### YOUR ASSIGNMENT
Where does the word "assert" occur in the entries below? Copy every line that has it.
---------- DATA SUPPLIED
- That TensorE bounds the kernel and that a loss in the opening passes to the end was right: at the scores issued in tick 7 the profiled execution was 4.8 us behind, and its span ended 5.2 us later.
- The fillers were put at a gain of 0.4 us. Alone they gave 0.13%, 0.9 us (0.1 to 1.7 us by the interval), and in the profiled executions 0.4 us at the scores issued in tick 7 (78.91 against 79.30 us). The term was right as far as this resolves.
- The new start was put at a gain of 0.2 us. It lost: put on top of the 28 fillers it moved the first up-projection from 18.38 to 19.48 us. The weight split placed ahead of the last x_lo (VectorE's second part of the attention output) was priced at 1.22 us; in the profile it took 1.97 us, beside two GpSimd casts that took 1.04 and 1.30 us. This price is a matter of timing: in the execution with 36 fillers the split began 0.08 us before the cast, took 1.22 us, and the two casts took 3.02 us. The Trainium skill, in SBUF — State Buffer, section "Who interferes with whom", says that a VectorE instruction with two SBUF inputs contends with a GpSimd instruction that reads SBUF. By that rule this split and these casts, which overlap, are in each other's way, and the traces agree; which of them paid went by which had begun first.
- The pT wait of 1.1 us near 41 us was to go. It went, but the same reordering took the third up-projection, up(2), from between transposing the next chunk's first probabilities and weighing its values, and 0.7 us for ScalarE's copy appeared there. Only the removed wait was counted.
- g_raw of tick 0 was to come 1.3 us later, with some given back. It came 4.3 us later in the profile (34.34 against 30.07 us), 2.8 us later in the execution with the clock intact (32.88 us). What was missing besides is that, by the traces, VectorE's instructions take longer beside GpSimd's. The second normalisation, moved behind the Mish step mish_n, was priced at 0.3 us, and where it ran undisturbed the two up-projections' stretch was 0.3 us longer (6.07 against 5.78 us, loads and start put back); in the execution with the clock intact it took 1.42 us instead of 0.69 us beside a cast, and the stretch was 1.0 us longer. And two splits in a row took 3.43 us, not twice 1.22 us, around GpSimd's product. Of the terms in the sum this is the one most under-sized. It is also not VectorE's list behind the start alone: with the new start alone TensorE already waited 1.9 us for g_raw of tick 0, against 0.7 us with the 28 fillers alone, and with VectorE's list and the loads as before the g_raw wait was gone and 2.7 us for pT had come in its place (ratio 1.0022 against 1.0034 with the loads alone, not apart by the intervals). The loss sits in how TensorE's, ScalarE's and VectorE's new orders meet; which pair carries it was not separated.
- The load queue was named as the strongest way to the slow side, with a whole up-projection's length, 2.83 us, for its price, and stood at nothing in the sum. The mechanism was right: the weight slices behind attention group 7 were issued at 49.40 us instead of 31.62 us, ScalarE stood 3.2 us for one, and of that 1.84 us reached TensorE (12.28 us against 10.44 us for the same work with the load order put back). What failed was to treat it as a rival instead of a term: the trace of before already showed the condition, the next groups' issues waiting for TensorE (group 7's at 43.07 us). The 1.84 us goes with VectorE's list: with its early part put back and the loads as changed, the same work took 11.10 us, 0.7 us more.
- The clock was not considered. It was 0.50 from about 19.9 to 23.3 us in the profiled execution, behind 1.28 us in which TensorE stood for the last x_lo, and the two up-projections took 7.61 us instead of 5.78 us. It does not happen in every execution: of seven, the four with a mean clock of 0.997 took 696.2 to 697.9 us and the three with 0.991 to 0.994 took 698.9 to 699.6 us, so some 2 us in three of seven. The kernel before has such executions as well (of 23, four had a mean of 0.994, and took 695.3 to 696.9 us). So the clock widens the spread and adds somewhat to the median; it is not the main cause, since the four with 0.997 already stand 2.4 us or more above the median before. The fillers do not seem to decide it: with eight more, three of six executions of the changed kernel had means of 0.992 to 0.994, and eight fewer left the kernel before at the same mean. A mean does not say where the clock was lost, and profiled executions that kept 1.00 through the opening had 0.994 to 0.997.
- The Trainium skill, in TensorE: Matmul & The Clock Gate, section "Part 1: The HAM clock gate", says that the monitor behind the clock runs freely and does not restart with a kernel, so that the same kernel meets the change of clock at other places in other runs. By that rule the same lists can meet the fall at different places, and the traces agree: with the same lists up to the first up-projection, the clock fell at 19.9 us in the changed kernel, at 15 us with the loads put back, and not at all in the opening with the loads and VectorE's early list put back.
--------------------
---------- DATA SUPPLIED
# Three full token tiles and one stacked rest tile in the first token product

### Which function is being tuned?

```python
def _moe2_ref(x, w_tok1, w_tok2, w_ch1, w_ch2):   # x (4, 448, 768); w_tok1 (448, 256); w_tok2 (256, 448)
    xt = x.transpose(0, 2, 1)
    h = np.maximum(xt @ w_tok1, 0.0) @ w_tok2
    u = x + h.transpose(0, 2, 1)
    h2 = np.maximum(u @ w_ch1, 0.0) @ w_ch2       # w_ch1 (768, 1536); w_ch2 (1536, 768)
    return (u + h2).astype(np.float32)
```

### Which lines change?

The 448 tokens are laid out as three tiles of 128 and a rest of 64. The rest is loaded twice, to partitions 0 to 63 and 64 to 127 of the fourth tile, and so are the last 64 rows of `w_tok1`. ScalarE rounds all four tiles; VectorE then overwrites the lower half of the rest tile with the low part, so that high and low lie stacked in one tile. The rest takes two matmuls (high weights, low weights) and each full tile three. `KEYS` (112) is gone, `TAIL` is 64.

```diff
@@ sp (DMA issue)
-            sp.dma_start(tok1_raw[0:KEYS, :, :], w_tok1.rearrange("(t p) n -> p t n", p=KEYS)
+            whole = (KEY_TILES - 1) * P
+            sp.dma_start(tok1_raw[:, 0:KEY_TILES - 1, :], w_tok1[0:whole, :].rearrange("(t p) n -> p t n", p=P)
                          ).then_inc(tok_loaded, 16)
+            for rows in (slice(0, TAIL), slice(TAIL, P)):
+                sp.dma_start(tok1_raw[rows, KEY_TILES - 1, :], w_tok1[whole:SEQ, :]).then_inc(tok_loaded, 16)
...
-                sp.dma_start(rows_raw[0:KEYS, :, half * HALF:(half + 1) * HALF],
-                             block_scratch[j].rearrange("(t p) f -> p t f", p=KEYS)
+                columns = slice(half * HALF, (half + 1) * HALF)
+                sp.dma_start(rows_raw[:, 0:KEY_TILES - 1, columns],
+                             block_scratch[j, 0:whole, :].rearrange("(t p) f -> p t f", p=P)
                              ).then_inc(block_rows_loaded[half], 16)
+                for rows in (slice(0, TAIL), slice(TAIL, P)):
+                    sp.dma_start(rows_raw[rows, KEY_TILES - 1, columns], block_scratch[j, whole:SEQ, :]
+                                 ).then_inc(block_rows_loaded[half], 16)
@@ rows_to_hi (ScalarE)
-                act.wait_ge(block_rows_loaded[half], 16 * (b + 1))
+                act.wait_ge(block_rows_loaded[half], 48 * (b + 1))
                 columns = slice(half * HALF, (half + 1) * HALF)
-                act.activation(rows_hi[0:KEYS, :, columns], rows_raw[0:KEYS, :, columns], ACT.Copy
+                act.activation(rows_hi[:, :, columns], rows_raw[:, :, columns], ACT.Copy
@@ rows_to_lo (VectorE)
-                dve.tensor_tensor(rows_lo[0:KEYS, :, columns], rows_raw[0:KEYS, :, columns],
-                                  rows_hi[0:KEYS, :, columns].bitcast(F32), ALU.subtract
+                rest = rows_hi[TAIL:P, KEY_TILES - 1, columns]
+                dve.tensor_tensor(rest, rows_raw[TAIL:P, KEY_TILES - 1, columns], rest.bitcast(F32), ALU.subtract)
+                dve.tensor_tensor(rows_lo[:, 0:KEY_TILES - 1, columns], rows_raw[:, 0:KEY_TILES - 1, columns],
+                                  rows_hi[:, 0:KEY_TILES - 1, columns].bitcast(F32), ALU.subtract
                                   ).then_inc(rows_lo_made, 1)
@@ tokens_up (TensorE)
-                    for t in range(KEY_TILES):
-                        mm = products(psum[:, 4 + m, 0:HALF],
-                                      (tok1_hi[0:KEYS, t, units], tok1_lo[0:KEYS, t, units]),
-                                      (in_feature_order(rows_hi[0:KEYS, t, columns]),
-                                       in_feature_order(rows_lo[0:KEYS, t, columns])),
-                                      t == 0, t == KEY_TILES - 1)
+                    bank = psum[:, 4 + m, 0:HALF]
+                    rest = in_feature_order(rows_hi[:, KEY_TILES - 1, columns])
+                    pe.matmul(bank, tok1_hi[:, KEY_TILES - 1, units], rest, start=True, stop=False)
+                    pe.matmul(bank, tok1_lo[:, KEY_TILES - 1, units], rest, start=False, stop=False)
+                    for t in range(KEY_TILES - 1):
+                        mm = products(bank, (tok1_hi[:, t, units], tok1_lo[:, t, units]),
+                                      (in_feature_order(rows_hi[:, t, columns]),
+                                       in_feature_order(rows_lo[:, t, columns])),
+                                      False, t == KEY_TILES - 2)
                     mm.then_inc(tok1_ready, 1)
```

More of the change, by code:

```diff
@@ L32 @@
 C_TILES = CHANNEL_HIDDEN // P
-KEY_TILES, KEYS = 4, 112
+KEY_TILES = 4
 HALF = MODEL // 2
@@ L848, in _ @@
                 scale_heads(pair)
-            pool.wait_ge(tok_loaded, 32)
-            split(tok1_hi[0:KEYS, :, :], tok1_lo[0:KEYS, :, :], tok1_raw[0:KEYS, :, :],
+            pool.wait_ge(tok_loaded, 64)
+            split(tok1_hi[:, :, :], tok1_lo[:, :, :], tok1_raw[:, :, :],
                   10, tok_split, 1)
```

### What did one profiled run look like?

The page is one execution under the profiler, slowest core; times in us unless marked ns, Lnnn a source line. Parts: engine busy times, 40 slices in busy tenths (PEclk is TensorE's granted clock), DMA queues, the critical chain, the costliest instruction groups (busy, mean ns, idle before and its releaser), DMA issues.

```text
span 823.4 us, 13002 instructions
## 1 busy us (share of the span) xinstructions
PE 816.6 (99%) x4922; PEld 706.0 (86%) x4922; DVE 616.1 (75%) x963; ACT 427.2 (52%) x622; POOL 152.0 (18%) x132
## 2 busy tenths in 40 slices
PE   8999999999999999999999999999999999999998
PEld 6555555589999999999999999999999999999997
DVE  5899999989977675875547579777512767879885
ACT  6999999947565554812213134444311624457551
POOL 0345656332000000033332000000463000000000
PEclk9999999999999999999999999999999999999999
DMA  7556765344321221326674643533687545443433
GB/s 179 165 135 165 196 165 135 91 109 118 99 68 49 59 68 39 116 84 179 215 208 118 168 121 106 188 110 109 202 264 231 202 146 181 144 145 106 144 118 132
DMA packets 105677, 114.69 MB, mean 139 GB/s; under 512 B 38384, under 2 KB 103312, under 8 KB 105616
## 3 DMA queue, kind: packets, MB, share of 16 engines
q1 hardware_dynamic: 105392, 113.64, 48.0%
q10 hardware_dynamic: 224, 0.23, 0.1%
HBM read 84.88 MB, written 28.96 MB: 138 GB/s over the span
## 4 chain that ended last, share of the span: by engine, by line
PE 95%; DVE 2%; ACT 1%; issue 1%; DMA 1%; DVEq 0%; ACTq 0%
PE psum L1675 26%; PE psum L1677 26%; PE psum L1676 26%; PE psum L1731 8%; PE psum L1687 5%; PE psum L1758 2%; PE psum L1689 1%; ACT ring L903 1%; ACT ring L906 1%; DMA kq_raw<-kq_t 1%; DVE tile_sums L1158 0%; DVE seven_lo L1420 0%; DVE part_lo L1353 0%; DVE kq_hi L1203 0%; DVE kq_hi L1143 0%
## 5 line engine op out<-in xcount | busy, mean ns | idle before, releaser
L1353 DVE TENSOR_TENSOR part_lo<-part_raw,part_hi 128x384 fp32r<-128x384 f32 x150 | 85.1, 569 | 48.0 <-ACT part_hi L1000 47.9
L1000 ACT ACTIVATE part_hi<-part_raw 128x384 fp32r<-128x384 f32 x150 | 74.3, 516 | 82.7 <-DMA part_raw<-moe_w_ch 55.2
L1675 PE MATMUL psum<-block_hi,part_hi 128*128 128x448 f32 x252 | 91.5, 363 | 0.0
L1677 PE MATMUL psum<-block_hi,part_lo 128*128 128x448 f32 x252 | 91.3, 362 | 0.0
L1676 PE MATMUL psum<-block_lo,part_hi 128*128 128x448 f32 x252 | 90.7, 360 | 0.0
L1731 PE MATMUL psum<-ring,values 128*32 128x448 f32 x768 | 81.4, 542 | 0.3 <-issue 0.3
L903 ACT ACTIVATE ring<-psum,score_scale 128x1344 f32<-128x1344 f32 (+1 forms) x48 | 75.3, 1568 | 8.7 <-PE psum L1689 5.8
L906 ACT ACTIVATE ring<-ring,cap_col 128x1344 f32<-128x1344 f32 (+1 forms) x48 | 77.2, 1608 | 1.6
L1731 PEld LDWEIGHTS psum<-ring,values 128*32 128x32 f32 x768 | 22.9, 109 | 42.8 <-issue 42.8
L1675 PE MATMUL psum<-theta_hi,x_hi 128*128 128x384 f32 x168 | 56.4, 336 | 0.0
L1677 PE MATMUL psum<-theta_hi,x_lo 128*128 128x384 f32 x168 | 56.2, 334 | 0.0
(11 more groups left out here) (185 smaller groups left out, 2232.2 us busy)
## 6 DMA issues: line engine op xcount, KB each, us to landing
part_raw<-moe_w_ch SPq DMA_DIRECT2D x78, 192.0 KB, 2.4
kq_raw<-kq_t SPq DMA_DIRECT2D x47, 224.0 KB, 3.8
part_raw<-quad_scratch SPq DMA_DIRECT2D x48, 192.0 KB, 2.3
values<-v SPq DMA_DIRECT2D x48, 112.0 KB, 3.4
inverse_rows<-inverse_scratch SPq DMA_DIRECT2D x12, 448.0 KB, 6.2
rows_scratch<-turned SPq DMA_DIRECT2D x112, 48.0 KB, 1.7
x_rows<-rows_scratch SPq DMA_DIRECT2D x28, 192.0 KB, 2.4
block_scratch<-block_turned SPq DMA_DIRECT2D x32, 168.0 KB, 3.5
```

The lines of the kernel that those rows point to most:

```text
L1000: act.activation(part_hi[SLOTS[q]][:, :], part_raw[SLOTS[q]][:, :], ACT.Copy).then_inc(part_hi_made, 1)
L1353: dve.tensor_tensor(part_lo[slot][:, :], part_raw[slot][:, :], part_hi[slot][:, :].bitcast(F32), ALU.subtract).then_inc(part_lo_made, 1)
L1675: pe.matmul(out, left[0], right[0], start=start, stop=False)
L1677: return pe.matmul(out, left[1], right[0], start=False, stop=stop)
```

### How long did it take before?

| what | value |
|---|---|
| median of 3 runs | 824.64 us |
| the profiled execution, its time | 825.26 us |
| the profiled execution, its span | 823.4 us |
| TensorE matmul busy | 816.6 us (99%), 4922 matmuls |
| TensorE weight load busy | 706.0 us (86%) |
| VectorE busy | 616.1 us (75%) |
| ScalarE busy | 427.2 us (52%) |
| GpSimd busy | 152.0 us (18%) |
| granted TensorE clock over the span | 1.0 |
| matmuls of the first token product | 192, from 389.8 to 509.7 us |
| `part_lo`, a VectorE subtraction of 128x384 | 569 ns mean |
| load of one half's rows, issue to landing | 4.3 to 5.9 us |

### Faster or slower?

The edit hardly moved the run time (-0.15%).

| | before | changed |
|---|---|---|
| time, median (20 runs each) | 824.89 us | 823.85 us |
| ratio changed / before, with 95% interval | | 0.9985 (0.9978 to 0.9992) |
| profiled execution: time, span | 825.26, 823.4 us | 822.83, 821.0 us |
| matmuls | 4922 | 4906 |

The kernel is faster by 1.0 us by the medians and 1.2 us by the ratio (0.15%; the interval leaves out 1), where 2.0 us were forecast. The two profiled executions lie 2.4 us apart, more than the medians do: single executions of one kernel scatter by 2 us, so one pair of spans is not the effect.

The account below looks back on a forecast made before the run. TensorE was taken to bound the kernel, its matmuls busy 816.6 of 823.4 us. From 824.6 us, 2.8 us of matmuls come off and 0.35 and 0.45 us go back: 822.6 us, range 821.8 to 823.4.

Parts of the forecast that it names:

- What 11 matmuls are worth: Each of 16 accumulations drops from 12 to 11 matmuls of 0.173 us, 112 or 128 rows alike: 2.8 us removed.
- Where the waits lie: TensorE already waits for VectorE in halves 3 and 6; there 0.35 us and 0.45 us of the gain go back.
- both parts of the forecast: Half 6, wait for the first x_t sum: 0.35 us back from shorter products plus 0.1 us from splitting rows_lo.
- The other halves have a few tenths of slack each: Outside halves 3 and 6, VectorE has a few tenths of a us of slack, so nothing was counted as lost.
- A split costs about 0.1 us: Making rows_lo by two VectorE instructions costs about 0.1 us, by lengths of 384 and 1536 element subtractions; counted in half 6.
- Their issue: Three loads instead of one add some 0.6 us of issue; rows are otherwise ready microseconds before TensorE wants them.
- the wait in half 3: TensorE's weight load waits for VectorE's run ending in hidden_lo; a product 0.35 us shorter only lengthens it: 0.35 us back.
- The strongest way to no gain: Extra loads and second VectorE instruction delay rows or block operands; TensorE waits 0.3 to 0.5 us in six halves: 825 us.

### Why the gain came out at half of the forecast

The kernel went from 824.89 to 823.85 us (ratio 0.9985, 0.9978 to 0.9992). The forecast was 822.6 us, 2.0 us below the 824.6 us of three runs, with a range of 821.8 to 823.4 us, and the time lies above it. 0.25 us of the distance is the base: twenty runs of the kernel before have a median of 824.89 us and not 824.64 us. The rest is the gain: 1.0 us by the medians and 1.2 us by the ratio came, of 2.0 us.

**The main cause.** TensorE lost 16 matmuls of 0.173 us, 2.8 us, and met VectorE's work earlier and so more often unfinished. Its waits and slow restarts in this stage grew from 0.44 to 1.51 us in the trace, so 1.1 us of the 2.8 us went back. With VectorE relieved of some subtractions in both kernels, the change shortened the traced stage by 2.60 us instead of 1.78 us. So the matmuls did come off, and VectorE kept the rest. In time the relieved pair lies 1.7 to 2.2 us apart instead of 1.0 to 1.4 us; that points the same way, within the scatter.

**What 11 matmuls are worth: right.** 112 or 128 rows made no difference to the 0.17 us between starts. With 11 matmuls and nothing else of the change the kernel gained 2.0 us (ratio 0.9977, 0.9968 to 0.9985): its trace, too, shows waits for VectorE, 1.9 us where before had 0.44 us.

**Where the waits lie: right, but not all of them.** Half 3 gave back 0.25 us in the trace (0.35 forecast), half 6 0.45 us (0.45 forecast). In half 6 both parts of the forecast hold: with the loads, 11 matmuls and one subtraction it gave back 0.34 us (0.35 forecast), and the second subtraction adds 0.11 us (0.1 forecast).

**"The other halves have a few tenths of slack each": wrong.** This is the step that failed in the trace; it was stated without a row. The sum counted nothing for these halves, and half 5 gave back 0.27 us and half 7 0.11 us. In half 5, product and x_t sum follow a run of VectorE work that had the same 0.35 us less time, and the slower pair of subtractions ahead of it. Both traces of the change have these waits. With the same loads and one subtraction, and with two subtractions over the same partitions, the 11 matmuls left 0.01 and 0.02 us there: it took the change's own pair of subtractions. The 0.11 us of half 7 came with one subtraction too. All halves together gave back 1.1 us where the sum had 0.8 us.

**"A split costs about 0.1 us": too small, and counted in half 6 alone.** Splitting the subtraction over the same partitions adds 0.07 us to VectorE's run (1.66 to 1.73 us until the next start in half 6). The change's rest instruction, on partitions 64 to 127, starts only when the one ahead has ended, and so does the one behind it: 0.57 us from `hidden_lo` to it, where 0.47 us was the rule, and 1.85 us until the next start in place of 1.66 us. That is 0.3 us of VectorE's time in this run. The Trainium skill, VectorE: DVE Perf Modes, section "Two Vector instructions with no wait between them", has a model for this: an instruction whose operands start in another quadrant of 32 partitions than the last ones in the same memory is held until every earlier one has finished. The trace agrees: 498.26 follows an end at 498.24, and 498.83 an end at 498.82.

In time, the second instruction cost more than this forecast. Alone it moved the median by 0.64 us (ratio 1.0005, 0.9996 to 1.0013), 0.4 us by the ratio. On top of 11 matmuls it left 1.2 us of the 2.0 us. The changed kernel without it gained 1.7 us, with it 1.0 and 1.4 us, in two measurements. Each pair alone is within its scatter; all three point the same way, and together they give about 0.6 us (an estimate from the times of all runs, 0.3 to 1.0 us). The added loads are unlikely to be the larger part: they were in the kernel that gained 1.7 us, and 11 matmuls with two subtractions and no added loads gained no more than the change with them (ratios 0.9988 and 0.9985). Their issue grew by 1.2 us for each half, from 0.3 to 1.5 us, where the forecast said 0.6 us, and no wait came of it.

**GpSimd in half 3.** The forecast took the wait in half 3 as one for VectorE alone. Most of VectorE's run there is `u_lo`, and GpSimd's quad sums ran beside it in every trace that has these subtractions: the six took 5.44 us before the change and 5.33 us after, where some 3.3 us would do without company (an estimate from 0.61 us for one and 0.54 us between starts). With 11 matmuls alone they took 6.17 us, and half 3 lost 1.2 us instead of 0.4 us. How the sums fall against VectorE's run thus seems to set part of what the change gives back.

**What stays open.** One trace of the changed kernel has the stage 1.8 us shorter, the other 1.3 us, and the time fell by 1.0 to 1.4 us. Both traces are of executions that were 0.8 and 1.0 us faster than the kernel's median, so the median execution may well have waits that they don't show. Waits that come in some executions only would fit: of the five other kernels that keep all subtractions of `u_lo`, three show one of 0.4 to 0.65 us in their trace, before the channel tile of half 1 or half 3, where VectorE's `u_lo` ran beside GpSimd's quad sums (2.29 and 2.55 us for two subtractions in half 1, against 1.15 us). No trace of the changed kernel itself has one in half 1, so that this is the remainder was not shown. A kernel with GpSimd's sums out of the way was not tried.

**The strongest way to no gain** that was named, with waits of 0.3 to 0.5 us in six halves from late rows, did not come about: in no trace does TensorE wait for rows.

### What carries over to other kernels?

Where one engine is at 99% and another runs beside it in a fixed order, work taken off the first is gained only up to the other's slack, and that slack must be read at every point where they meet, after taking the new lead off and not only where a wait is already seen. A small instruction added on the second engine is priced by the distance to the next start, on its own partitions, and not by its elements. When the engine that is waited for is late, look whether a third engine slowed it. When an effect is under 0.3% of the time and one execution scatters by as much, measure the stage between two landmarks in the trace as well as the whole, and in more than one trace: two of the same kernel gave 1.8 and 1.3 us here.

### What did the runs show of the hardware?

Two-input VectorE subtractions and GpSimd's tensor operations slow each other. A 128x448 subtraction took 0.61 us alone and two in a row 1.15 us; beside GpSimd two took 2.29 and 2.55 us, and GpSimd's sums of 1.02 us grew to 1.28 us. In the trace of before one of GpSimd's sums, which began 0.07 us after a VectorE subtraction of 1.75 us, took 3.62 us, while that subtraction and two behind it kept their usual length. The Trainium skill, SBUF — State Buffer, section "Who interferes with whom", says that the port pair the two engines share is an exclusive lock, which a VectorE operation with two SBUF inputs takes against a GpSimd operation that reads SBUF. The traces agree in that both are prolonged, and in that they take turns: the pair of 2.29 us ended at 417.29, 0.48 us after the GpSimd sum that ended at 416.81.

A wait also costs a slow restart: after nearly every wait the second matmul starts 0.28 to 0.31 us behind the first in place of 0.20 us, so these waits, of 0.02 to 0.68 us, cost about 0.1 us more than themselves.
--------------------
---------- DATA SUPPLIED
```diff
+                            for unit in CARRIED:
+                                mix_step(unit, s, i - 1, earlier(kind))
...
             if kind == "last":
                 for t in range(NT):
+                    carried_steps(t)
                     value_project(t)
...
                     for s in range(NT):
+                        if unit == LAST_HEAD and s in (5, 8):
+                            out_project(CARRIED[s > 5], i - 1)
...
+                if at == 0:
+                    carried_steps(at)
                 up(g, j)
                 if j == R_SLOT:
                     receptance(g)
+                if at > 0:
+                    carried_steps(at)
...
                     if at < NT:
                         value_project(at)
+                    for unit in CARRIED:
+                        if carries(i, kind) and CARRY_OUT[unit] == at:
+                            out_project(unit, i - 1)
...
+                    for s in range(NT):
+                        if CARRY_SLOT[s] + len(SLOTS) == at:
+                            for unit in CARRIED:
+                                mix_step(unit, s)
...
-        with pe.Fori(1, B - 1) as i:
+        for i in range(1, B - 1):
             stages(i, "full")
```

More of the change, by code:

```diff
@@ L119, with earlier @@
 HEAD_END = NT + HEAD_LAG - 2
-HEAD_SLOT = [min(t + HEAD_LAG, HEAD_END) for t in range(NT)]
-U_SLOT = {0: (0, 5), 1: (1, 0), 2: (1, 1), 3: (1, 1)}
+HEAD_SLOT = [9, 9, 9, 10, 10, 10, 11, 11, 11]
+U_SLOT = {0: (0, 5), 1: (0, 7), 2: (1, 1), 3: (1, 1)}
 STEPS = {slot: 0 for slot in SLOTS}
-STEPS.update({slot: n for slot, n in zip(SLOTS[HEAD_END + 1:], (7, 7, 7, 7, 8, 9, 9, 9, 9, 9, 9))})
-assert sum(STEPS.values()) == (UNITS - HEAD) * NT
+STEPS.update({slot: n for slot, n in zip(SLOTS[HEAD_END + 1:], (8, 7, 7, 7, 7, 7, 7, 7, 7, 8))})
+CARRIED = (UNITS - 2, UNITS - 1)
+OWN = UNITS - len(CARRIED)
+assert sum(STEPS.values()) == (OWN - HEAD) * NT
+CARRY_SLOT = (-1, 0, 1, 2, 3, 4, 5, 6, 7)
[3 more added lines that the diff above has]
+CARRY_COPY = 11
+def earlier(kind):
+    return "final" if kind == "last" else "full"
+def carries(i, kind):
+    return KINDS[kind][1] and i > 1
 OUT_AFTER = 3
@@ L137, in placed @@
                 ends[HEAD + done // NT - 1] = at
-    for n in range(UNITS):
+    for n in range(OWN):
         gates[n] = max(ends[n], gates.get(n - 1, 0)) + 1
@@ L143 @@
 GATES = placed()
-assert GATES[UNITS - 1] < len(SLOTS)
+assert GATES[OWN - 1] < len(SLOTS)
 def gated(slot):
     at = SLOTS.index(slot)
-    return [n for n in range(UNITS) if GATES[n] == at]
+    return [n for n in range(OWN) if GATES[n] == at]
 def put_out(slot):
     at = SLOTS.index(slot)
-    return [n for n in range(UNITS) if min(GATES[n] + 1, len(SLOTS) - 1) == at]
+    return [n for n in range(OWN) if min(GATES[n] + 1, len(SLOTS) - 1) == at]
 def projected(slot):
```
--------------------
### SOLUTION FOR THIS PROBLEM
-assert sum(STEPS.values()) == (UNITS - HEAD) * NT
+assert sum(STEPS.values()) == (OWN - HEAD) * NT
-assert GATES[UNITS - 1] < len(SLOTS)
+assert GATES[OWN - 1] < len(SLOTS)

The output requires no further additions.